Big Dipper, Little Sister

“Where have the stars gone?” I asked my spouse, thinking they were shrouded by a veil of thick clouds, or smog. Looking up, he replied, “They’re right there.” I was told by my doctor ten years ago my vision loss would happen slowly. So slowly, in fact, I sometimes forget it’s fading at all. I don’t remember the day I lost the stars. I must’ve looked up, and thought, What a cloudy night. Maybe I’ll see them tomorrow. Or maybe they disappeared one by one, flickering out like candle wicks, the moon a misshapen milk stain smeared across a dark slate of sky. I’ve always been afraid of the dark. My brother and I shared a room until we were teenagers, but I used to cry every night because he wouldn’t let me use my nightlight. One night he taught me which star was actually a planet, Venus, and showed me three stars that formed a crooked little line that he swore was the handle of the Big Dipper. My brother said that when I’m afraid, maybe I should look at Venus, or those three stars, and they’ll shine so bright, I won’t even notice the dark anymore. And for a while, that is what I did. But, now, I’ve lost the stars. The worst part? I’m still afraid of the dark, and with each passing year, I slip deeper and deeper into permanent black ink. Sometimes, when I’m feeling brave, I stand at the edge of the cliffs of my university town at night, look out at the sea, and I try so hard to see the navigation lights of the boats that I’m sure are there, bobbing on the surface. I like to imagine my brother is on one of those boats, even if I can’t see him, either. But I know he’s not.
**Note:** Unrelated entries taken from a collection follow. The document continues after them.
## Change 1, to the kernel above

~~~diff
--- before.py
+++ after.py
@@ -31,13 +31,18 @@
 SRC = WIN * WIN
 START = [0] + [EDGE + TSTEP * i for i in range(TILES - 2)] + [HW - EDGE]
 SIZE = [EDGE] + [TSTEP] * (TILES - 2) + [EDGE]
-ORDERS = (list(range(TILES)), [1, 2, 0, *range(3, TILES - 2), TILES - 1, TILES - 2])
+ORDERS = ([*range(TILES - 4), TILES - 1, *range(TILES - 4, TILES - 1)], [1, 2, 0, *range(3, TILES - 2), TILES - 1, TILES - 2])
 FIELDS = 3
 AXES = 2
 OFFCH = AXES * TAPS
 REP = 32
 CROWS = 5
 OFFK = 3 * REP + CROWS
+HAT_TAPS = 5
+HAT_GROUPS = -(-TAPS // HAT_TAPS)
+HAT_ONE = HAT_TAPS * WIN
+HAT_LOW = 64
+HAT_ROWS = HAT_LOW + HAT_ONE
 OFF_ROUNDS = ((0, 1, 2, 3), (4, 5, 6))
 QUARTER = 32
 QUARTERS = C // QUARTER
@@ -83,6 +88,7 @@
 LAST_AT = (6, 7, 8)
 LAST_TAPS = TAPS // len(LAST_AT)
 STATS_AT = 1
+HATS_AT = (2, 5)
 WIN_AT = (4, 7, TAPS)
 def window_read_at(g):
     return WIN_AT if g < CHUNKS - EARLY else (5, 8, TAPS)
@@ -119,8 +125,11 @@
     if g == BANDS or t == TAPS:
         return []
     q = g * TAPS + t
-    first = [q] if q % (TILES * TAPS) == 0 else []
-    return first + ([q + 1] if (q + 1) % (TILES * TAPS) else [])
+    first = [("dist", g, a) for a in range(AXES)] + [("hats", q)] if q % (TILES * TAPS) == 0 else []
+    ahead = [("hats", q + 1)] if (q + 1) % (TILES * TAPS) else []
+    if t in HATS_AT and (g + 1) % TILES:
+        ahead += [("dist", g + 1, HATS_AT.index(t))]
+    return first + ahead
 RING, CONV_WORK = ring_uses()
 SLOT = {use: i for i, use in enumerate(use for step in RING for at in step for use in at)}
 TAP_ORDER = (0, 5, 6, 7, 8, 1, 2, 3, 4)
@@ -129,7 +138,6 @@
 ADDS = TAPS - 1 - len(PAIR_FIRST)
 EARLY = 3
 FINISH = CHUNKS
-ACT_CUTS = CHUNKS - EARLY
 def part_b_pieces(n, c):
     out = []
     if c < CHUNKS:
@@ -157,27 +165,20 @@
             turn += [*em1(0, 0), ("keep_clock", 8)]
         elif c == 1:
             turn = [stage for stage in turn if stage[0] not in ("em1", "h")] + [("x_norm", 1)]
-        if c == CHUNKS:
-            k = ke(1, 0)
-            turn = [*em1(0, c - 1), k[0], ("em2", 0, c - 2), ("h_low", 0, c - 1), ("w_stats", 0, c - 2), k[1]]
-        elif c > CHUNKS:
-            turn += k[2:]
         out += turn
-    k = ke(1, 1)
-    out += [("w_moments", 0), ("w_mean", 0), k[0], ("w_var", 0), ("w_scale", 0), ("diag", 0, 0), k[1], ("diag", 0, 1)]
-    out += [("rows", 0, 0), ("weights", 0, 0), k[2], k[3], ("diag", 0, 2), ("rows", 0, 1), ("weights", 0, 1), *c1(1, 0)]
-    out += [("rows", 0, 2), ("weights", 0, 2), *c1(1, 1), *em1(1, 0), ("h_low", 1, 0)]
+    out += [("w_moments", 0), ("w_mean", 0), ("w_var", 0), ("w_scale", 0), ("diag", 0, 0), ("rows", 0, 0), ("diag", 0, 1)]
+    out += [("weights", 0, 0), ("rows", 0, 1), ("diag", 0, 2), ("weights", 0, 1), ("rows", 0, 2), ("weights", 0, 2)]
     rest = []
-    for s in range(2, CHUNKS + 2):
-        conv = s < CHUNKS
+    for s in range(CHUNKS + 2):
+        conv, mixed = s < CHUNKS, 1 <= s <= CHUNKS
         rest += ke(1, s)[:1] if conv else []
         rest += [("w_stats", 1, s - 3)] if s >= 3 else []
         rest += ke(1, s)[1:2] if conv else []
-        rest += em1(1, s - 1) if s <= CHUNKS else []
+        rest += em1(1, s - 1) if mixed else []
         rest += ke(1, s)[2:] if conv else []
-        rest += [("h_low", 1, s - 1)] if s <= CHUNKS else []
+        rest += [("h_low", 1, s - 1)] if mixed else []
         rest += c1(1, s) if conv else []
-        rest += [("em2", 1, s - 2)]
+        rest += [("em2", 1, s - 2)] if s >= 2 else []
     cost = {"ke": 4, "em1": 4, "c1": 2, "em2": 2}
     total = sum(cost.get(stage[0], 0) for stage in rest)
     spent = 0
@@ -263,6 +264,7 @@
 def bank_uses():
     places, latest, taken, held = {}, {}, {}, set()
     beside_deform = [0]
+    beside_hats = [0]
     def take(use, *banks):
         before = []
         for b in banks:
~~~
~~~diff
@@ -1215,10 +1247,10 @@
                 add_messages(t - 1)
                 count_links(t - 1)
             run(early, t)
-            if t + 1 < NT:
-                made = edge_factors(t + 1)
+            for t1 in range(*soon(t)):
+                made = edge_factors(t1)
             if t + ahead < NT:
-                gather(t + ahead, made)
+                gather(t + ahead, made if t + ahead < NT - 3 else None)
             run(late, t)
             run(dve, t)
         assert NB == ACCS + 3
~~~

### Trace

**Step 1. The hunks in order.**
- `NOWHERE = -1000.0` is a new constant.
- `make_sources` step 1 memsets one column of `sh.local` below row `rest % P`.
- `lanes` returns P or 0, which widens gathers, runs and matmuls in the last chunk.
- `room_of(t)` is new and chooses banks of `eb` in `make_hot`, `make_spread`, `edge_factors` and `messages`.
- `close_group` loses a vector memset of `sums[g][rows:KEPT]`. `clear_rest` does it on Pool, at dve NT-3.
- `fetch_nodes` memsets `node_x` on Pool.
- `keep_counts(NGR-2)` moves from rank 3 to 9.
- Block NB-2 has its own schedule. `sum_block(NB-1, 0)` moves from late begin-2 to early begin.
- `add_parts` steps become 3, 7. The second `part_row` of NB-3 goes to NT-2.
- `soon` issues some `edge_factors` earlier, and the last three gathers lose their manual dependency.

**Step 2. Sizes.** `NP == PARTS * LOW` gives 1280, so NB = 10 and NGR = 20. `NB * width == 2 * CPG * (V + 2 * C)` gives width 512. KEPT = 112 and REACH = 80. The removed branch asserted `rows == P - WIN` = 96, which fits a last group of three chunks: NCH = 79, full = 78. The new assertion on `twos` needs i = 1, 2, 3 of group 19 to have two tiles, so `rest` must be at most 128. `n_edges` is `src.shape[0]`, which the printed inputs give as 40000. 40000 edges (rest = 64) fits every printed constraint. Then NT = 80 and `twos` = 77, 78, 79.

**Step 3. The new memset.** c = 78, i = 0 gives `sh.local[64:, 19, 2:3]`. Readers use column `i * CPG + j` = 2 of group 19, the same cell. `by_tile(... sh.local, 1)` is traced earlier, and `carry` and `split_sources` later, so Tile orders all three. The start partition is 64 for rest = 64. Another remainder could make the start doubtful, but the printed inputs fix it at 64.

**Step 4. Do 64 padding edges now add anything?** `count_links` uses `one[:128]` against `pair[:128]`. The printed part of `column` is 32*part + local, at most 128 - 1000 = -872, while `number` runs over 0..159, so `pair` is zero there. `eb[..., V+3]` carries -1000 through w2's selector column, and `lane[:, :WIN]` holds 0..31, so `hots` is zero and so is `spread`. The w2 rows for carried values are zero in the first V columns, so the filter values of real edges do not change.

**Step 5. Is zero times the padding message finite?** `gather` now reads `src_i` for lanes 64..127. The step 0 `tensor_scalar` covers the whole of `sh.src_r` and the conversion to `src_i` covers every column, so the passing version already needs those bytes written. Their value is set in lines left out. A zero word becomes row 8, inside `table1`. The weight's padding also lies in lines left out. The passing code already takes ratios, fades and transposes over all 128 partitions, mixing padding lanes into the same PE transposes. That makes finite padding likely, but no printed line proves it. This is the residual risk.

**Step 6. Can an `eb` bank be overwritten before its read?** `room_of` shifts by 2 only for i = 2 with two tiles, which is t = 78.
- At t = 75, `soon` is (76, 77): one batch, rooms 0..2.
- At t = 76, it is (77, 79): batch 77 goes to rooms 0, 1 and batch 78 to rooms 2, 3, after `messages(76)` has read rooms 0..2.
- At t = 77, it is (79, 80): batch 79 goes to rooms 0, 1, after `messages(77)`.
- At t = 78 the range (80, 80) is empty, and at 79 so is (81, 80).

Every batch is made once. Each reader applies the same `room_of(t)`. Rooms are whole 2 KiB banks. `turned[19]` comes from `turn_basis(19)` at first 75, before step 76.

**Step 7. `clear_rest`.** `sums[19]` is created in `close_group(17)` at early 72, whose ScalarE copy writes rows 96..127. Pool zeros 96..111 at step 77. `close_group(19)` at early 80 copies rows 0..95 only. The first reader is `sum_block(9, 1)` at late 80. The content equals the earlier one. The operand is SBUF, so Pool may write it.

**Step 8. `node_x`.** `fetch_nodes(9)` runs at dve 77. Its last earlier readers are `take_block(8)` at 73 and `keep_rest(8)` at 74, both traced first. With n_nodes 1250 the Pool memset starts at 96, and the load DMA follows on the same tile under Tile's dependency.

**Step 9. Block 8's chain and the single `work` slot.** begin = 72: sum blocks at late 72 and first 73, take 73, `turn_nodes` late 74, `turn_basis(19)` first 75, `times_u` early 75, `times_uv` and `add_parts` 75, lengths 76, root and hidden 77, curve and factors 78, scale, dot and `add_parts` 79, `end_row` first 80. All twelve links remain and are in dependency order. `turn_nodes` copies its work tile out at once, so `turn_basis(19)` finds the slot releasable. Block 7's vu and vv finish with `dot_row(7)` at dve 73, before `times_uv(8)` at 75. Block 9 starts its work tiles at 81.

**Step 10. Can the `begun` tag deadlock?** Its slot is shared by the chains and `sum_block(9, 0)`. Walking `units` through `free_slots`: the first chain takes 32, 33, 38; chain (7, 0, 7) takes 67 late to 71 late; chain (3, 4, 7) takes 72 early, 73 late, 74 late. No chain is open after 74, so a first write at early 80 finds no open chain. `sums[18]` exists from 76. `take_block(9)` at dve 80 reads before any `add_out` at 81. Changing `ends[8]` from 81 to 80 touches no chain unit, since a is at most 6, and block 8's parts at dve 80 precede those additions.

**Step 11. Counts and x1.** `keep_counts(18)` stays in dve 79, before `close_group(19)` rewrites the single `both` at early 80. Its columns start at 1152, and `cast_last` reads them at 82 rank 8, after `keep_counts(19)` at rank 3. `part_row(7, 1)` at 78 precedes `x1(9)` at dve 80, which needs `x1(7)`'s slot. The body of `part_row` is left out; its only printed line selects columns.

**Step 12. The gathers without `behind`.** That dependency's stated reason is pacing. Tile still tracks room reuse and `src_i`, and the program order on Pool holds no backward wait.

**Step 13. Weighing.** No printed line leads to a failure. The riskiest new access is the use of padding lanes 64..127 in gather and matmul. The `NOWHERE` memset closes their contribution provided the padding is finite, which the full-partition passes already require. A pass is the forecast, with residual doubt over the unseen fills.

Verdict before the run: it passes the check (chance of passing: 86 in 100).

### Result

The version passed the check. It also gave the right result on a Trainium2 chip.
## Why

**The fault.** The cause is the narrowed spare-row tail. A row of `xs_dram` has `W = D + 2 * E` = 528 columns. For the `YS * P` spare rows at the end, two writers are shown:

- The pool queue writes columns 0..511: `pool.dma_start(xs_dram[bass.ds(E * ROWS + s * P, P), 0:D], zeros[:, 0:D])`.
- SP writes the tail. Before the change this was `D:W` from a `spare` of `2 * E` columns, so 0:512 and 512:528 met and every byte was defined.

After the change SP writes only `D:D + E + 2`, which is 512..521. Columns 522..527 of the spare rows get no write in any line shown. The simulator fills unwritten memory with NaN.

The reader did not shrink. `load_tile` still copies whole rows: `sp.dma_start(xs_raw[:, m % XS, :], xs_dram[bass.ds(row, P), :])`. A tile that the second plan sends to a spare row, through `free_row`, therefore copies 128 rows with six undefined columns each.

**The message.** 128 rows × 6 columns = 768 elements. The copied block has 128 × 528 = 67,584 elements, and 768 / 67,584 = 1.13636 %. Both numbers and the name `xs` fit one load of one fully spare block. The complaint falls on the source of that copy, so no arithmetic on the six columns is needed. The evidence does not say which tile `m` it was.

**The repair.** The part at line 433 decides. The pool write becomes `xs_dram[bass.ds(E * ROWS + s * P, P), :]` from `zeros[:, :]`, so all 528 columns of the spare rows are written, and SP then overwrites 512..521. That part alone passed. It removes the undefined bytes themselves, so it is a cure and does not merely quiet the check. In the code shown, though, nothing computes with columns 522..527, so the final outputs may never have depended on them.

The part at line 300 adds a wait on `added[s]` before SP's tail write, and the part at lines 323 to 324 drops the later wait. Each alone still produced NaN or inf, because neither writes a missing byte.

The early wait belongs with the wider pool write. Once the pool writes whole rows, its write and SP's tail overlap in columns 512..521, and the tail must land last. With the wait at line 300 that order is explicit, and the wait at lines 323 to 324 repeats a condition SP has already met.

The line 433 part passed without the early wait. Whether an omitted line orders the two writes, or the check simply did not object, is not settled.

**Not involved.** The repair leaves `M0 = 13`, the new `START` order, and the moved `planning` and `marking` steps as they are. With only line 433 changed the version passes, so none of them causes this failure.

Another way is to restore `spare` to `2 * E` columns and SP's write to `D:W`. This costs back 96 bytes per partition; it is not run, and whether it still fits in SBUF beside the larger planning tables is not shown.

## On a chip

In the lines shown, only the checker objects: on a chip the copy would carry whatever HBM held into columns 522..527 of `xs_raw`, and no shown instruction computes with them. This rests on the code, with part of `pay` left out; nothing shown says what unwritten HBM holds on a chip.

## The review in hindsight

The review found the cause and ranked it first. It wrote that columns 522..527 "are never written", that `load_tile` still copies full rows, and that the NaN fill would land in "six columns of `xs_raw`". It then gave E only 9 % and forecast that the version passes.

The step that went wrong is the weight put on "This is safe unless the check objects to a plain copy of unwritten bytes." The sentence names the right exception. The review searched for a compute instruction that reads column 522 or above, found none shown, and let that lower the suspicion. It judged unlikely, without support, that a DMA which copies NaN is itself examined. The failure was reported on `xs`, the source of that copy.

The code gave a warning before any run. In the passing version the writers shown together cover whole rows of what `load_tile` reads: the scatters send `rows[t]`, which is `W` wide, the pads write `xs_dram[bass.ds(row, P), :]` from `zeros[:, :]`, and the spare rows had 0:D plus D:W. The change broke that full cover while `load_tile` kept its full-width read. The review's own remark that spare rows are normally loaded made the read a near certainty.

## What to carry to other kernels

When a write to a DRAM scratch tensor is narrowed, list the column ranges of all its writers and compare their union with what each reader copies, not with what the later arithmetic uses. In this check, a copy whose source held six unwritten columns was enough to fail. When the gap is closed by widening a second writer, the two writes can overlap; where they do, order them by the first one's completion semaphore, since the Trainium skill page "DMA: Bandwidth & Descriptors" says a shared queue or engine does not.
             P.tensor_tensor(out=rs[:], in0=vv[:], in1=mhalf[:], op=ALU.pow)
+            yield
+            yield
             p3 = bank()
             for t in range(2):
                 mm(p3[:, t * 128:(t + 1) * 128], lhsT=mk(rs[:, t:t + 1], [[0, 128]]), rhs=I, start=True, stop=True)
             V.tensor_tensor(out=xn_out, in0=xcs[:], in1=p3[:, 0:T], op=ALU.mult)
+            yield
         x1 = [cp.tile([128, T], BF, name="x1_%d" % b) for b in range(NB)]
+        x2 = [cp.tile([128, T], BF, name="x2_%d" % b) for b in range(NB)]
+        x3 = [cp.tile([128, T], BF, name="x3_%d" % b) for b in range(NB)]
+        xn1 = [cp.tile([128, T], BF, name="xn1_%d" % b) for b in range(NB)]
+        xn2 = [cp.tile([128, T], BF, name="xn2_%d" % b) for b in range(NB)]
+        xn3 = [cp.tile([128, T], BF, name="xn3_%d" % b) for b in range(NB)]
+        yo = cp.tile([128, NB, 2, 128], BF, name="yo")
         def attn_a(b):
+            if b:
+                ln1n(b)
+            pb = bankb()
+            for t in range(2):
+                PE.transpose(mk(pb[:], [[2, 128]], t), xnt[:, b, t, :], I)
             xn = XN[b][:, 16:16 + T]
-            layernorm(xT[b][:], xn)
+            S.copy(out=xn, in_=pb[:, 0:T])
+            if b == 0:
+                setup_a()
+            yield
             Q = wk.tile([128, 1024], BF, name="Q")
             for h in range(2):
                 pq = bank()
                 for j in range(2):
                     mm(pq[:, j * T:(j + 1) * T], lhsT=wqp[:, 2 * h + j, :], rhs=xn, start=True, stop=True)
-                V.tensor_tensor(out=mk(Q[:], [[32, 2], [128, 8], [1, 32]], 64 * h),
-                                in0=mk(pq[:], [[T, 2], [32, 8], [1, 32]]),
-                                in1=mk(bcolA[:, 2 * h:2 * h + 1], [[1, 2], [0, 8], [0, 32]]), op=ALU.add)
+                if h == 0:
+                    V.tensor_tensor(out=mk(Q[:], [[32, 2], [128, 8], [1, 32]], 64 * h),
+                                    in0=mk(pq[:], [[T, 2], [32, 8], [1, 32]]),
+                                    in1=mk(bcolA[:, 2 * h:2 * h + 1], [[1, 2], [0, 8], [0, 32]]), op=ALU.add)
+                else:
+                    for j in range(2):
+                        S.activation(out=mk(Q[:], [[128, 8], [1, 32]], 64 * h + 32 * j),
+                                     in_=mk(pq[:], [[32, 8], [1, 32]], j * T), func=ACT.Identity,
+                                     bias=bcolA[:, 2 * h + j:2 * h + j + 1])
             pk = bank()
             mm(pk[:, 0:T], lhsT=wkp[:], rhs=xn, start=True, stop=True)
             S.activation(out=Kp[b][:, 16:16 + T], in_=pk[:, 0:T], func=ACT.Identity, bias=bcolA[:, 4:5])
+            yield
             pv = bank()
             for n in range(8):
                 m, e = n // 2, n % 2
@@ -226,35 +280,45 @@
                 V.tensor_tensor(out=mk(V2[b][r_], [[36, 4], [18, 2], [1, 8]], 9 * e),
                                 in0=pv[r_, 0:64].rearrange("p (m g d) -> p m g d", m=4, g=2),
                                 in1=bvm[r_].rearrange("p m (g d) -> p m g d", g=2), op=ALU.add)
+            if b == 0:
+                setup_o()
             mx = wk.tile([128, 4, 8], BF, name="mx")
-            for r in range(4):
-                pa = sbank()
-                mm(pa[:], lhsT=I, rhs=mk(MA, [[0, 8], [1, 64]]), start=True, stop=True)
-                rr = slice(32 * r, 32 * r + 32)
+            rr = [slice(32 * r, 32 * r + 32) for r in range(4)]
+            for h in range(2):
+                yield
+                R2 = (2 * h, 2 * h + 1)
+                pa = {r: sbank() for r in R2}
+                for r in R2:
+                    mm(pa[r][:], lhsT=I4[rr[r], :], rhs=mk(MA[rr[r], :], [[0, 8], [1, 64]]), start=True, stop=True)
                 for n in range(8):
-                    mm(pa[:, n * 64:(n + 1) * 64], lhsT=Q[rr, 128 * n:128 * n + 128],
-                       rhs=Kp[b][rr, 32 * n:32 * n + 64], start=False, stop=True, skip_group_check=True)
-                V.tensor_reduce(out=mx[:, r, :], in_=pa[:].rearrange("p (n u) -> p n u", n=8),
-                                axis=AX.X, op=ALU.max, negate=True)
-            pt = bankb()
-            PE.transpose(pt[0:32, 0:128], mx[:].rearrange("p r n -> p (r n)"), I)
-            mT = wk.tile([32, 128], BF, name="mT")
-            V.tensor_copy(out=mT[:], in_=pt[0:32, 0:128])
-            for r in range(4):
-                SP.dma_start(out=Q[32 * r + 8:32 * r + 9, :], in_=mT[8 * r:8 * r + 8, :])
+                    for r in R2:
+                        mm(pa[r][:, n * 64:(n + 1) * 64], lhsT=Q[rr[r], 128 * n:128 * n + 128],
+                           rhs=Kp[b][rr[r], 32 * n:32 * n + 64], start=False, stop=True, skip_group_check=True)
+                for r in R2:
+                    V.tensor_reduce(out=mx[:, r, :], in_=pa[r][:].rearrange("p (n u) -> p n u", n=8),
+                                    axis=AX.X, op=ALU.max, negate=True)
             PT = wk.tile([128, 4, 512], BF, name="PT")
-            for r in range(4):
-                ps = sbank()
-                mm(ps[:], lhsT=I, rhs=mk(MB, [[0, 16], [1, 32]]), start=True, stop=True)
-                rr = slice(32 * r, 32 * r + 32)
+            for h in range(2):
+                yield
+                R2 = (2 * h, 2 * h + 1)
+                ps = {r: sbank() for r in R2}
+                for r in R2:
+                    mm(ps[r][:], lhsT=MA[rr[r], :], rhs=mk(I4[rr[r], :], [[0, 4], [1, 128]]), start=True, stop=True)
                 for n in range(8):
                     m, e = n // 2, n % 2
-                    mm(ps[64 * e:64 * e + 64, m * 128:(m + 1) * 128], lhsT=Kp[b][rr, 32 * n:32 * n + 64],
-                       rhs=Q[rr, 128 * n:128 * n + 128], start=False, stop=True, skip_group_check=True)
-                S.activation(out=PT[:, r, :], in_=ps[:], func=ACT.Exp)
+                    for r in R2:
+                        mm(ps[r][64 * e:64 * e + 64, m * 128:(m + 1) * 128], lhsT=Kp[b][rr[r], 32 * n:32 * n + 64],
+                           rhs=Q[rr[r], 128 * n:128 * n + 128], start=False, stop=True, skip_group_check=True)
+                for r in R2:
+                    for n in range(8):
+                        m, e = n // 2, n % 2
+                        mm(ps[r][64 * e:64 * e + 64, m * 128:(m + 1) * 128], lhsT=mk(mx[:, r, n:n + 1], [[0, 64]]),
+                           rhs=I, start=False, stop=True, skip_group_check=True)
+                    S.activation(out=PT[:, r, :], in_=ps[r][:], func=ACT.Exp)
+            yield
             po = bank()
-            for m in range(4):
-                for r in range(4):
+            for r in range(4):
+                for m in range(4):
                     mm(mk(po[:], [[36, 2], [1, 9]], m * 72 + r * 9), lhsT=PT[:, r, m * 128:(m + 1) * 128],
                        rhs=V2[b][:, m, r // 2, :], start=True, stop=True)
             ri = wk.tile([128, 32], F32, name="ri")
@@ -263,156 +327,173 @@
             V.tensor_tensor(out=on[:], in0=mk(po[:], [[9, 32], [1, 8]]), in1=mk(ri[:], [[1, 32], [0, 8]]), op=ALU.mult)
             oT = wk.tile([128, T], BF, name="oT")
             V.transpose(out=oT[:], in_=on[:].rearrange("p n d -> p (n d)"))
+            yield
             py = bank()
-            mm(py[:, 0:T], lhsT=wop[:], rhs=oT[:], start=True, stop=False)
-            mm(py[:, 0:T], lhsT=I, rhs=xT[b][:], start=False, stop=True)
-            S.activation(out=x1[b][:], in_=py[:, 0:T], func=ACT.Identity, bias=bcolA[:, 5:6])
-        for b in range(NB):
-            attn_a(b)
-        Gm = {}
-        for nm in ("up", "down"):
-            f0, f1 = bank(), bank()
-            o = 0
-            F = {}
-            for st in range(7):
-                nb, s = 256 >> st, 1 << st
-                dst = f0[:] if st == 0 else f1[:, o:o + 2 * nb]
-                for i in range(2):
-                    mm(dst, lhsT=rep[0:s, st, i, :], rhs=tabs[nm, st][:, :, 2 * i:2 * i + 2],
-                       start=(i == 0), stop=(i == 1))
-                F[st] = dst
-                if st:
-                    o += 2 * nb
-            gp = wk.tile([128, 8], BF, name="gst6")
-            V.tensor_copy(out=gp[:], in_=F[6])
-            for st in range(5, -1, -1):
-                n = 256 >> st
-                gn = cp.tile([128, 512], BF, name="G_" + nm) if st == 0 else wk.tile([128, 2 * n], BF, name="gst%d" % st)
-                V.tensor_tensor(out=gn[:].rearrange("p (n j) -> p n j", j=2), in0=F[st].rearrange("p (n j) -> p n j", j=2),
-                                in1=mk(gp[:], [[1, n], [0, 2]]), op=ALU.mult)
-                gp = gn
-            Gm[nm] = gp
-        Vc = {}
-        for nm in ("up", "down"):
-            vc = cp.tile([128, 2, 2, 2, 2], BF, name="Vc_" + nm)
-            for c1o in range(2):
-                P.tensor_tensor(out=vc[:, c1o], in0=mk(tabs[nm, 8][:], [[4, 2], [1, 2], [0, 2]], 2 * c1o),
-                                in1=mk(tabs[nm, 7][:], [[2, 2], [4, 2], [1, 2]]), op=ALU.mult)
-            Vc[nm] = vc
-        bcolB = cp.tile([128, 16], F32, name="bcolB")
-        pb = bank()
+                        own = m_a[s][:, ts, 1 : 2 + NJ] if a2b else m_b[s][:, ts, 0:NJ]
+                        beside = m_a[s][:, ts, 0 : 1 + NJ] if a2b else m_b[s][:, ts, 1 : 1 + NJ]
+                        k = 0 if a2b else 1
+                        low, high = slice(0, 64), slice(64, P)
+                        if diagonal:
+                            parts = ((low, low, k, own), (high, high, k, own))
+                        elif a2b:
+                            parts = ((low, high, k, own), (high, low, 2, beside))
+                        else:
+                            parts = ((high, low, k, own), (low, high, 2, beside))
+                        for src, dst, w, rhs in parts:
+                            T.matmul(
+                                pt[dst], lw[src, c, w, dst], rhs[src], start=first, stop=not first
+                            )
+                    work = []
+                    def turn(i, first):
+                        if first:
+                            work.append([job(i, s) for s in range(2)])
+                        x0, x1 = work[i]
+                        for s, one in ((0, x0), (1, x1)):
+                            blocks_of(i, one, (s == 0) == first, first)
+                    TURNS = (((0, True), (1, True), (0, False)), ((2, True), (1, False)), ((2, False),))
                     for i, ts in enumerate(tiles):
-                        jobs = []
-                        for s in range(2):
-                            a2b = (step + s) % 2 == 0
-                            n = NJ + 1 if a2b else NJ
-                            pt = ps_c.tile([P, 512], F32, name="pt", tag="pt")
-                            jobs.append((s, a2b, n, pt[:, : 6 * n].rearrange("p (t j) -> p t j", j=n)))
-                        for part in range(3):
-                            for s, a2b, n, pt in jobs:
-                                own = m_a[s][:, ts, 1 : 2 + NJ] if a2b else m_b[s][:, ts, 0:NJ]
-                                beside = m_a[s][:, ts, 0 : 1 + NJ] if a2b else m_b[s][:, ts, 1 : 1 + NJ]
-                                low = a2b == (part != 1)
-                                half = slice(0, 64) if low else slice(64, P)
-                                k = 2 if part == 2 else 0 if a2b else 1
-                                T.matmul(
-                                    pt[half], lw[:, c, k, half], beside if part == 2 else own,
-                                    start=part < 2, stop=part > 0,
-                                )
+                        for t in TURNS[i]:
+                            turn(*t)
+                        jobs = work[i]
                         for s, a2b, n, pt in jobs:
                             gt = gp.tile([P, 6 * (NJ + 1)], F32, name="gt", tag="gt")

Somewhere, he’s lost in the darkness, too.

                    I

                                                                                                    was

always

afraid of                     my brother                                                   but

maybe      

                                                                                he

                                                        is 

          afraid

                                                                                                               of

                    him                                                                                                                                                                   too.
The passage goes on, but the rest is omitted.